National Trends in Ambulatory Asthma Treatment, 1997–2009

  • Ashley Higashi
  • Shu Zhu
  • Randall S. Stafford
  • G. Caleb Alexander
Original Research

Abstract

BACKGROUND

Despite reductions in morbidity and mortality and changes in guidelines, little is known regarding changes in asthma treatment patterns.

OBJECTIVE

To examine national trends in the office-based treatment of asthma between 1997 and 2009.

PARTICIPANTS AND DESIGN

We used the National Ambulatory Care Survey (NAMCS) and the National Disease and Therapeutic Index™ (NDTI), nationally representative audits of office-based physicians, to examine patients diagnosed with asthma less than 50 years of age.

MEASUREMENTS

Visits where asthma was diagnosed and use of six therapeutic classes (short-acting β2 agonists [SABA], long-acting β2 -agonists [LABA], inhaled steroids, antileukotrienes, anticholinergics, and xanthines).

RESULTS

Estimates from NAMCS indicated modest increases in the number of annual asthma visits from 9.9 million [M] in 1997 to 10.3M during 2008; estimates from the NDTI suggested more gradual continuous increases from 8.7M in 1997 to 12.6M during 2009. NAMCS estimates indicated declines in use of SABAs (from 80% of treatment visits in 1997 to 71% in 2008), increased inhaled steroid use (24% in 1997 to 33% in 2008), increased use of fixed dose LABA/steroid combinations (0% in 1997 to 19% in 2008), and increased leukotriene use (9% in 1997 to 24% in 2008).
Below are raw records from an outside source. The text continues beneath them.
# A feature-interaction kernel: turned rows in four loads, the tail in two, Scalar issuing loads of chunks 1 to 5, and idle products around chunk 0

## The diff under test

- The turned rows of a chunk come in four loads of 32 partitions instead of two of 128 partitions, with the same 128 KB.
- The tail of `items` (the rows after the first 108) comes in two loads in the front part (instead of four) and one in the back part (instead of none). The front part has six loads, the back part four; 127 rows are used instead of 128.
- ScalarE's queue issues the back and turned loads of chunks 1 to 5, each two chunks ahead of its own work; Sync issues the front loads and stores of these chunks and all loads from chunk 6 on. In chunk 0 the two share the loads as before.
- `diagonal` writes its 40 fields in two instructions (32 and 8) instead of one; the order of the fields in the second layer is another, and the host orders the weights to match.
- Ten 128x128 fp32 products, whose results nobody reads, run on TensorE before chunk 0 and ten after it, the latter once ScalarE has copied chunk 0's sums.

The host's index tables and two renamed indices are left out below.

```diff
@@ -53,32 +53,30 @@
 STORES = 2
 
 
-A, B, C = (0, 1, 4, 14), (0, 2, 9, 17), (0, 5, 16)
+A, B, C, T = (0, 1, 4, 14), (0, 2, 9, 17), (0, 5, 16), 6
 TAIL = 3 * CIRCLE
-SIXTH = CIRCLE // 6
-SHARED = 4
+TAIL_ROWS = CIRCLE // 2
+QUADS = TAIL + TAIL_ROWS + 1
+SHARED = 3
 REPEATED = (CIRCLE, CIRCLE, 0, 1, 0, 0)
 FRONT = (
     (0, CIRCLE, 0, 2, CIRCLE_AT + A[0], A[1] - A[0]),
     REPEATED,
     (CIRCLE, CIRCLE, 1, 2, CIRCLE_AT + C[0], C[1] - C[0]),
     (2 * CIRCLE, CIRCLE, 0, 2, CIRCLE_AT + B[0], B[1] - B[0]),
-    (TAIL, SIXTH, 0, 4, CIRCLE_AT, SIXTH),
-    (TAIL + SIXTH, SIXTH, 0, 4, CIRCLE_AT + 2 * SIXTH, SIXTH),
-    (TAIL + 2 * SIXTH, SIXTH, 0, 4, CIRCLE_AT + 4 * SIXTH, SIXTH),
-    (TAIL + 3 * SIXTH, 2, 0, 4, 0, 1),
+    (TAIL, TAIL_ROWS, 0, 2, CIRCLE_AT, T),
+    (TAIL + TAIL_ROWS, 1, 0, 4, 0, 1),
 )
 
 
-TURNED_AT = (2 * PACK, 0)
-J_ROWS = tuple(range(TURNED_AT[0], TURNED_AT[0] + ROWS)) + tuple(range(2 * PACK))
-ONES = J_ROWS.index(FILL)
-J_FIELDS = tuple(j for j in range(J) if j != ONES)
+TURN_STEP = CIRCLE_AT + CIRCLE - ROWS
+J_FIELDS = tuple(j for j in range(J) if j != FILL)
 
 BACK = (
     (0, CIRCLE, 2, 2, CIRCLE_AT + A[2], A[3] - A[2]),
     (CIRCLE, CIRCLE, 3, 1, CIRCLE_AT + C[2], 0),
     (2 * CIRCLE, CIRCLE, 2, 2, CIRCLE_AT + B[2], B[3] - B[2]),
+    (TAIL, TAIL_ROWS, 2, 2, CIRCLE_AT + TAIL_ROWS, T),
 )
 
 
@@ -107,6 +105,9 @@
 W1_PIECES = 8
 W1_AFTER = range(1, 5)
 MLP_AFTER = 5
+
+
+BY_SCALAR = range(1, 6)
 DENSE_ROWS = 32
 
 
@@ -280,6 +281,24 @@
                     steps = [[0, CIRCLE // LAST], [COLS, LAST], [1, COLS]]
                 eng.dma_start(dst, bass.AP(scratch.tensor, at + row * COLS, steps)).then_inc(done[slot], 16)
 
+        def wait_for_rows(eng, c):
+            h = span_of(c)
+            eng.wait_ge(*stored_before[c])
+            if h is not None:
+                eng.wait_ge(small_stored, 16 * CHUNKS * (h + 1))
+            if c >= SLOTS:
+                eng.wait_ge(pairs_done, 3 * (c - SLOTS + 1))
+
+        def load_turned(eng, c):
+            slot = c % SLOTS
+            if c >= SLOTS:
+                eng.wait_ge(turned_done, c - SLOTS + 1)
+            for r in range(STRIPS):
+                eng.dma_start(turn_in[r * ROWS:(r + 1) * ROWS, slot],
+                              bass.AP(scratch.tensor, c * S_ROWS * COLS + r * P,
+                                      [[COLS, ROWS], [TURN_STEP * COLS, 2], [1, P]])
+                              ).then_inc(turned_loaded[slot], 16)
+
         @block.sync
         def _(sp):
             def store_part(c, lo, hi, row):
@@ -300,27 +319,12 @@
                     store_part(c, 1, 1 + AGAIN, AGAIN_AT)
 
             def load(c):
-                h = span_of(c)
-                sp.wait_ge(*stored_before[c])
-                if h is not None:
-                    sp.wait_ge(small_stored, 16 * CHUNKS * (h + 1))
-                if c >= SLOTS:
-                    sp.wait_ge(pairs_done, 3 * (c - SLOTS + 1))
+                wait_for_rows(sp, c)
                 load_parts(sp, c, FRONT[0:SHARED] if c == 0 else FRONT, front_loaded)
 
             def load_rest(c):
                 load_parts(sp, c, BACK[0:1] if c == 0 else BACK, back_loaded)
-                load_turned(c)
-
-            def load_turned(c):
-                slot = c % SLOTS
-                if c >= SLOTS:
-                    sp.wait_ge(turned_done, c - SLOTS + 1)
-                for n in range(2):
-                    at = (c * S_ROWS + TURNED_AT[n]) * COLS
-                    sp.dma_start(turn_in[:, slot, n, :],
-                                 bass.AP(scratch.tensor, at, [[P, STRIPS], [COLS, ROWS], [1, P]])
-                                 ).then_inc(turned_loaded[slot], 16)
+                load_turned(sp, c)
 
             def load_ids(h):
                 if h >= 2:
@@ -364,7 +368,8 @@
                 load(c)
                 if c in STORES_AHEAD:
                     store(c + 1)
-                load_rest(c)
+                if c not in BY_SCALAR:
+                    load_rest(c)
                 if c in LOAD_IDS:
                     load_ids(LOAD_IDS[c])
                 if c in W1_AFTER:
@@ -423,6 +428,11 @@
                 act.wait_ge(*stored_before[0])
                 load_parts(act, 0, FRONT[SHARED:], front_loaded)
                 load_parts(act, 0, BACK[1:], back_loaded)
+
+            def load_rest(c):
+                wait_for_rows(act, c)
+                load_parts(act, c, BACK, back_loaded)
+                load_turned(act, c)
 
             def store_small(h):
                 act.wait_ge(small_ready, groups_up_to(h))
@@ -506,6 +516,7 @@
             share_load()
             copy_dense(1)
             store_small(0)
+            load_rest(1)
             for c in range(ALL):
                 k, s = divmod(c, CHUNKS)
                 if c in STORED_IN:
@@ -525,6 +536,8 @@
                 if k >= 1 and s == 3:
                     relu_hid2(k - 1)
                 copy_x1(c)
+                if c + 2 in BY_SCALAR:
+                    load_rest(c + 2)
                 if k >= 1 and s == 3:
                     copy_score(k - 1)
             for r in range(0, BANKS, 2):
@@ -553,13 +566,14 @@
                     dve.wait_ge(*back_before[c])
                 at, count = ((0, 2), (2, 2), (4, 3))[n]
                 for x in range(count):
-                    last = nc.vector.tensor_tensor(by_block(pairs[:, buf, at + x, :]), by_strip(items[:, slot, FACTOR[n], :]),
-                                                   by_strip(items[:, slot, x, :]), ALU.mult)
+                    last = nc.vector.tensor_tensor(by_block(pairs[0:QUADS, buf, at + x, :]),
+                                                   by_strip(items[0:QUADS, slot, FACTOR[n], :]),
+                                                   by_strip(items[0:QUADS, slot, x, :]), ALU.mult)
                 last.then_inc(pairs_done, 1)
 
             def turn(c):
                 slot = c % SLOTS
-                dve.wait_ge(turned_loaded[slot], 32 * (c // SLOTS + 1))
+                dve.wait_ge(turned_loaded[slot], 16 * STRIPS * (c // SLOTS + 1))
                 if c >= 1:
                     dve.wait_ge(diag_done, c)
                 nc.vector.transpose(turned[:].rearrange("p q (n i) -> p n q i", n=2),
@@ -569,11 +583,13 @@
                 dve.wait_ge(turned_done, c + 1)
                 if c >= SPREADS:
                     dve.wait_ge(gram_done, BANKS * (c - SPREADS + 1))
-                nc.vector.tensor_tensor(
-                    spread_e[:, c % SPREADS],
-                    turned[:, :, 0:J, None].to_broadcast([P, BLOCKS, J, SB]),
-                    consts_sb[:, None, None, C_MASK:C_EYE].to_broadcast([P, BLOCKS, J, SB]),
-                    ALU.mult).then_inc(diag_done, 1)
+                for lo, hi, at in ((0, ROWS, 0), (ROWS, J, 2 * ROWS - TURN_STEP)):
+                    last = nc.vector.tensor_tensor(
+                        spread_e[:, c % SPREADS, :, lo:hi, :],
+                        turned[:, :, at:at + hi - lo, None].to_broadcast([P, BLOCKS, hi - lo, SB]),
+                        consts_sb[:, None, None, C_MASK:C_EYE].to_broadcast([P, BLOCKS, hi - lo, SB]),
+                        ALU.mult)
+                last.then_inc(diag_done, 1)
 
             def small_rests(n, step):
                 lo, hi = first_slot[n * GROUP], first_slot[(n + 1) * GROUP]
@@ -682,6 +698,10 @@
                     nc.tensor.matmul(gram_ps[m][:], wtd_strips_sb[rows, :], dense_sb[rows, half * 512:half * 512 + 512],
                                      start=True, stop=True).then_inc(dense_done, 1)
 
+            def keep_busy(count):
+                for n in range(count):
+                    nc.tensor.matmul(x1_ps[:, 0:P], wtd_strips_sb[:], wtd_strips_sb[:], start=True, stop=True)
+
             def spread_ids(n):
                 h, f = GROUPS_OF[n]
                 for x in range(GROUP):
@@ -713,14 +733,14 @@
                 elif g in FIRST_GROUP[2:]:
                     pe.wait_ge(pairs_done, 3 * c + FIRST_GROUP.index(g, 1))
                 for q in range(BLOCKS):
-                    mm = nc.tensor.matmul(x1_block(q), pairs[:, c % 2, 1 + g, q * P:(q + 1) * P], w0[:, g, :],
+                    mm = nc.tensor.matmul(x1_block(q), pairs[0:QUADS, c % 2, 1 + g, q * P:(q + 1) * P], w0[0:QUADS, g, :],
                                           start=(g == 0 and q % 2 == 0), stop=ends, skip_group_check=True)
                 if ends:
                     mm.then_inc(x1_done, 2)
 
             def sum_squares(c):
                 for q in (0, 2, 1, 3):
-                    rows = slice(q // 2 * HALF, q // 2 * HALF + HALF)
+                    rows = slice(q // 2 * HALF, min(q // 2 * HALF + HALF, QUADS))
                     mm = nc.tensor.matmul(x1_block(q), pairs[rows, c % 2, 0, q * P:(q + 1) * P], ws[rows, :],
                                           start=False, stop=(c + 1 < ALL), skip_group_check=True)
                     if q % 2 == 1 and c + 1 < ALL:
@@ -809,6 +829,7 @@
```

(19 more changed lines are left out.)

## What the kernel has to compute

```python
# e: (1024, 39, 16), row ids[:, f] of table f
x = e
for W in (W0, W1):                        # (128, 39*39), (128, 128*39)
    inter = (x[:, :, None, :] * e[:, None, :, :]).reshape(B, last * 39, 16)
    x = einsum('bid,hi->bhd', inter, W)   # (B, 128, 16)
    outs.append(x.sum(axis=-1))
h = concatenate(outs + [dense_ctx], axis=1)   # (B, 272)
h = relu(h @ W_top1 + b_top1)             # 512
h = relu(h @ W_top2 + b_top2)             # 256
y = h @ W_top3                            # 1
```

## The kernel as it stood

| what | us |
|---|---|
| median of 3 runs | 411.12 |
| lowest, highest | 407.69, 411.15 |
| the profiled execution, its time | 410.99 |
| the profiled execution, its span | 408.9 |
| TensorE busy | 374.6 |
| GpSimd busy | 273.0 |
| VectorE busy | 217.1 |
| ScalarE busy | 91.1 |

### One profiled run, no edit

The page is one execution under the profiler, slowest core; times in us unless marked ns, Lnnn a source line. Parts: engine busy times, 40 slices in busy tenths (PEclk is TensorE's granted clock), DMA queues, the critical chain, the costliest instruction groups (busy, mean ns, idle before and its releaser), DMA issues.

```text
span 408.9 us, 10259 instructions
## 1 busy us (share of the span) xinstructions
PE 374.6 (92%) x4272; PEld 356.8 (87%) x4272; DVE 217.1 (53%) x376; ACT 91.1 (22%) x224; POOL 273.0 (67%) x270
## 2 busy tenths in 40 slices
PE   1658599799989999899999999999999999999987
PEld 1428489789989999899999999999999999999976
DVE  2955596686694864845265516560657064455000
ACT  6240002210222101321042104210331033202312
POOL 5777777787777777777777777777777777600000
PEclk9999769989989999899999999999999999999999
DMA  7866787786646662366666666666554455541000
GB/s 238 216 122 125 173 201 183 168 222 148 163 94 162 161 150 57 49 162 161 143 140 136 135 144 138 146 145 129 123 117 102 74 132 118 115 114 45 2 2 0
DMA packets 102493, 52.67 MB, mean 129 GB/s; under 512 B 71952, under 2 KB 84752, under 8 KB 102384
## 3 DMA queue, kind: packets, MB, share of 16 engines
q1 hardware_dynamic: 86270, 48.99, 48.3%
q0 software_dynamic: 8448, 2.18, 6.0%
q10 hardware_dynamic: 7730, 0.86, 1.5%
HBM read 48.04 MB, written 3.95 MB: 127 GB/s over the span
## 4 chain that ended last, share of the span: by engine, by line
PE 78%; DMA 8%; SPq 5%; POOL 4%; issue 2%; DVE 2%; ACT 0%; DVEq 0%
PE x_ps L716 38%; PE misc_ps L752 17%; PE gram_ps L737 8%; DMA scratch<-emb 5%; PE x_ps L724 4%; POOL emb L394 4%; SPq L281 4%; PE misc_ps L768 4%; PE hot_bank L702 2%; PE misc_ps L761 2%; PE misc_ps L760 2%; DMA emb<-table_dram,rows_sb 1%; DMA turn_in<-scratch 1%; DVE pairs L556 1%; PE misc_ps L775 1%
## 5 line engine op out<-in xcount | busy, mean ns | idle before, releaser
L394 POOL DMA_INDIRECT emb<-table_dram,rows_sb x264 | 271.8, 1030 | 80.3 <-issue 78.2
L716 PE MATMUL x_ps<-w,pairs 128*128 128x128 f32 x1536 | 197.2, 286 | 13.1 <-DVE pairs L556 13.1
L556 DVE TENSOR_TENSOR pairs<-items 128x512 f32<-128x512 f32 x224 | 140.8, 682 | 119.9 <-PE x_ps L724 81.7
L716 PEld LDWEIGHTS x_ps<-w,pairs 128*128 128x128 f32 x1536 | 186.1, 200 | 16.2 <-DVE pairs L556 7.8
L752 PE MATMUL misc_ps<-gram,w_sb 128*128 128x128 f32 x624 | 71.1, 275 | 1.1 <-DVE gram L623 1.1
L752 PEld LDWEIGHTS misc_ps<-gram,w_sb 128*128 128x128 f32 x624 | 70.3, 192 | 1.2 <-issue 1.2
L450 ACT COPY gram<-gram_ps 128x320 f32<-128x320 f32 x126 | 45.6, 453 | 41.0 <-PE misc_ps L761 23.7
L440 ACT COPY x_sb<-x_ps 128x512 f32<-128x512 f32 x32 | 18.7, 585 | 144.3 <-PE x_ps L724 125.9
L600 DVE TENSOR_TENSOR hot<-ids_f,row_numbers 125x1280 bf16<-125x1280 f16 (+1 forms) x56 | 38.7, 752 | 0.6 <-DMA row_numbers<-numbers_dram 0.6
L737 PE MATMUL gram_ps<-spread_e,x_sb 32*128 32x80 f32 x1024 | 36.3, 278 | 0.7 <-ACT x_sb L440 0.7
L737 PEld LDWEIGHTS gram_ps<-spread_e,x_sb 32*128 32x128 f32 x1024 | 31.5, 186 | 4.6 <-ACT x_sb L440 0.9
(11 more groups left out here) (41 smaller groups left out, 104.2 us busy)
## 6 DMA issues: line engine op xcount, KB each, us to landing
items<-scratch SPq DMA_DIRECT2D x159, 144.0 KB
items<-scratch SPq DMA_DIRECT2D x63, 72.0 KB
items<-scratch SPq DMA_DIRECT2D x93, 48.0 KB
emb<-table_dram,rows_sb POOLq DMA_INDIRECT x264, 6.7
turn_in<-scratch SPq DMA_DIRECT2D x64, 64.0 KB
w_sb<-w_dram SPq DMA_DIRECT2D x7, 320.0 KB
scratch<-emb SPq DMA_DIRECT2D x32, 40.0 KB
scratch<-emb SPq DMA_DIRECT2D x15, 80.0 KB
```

The ratio of controller to total asthma medication use increased from 0.5 (1997) to a peak of 0.7 (2004). In 2008, anticholinergics, xanthines, and LABA use without concomitant steroids accounted for fewer than 4% of all treatment visits. Estimates from NDTI corroborated these trends.

CONCLUSIONS

Changes in office-based treatment, including increased inhaled steroid use and increased combined steroid/long-acting β2-agonist use coincide with reductions in asthma morbidity and mortality that have been demonstrated over the same period. Xanthines, anticholinergics, and increasingly, LABA without concomitant steroid use, account for a very small fraction of all asthma treatments.

KEY WORDS

primary care respiratory disease pharmacotherapy 

Notes

Acknowledgements

The statements, findings, conclusions, views, and opinions contained and expressed in this article are based in part on data obtained under license from the following IMS Health Incorporated information service(s): National Disease and Therapeutic Index™ (1997–2009), IMS Health Incorporated. All Rights Reserved. The statements, findings, conclusions, views, and opinions contained and expressed herein are not necessarily those of IMS Health Incorporated or any of its affiliated or subsidiary entities.

Support

Dr. Alexander is supported by the Agency for Healthcare Research and Quality (K08 HS15699-01A1; RO1 HS0189960) and the Robert Wood Johnson Physician Faculty Scholars Program. The funding sources had no role in the design and conduct of the study, analysis or interpretation of the data; and preparation of final approval of the manuscript prior to publication.

Contributions

Conception and design: GCA and RSS; Analysis and interpretation: ASH, SZ, GCA, and RSS; Manuscript drafting: GCA; Substantive manuscript revision: ASH, SZ, GCA, and RSS; Approval of final manuscript: ASH, SZ, GCA, and RSS; Study supervision: GCA

Conflicts of Interest

Dr. Alexander is a consultant for IMS Health.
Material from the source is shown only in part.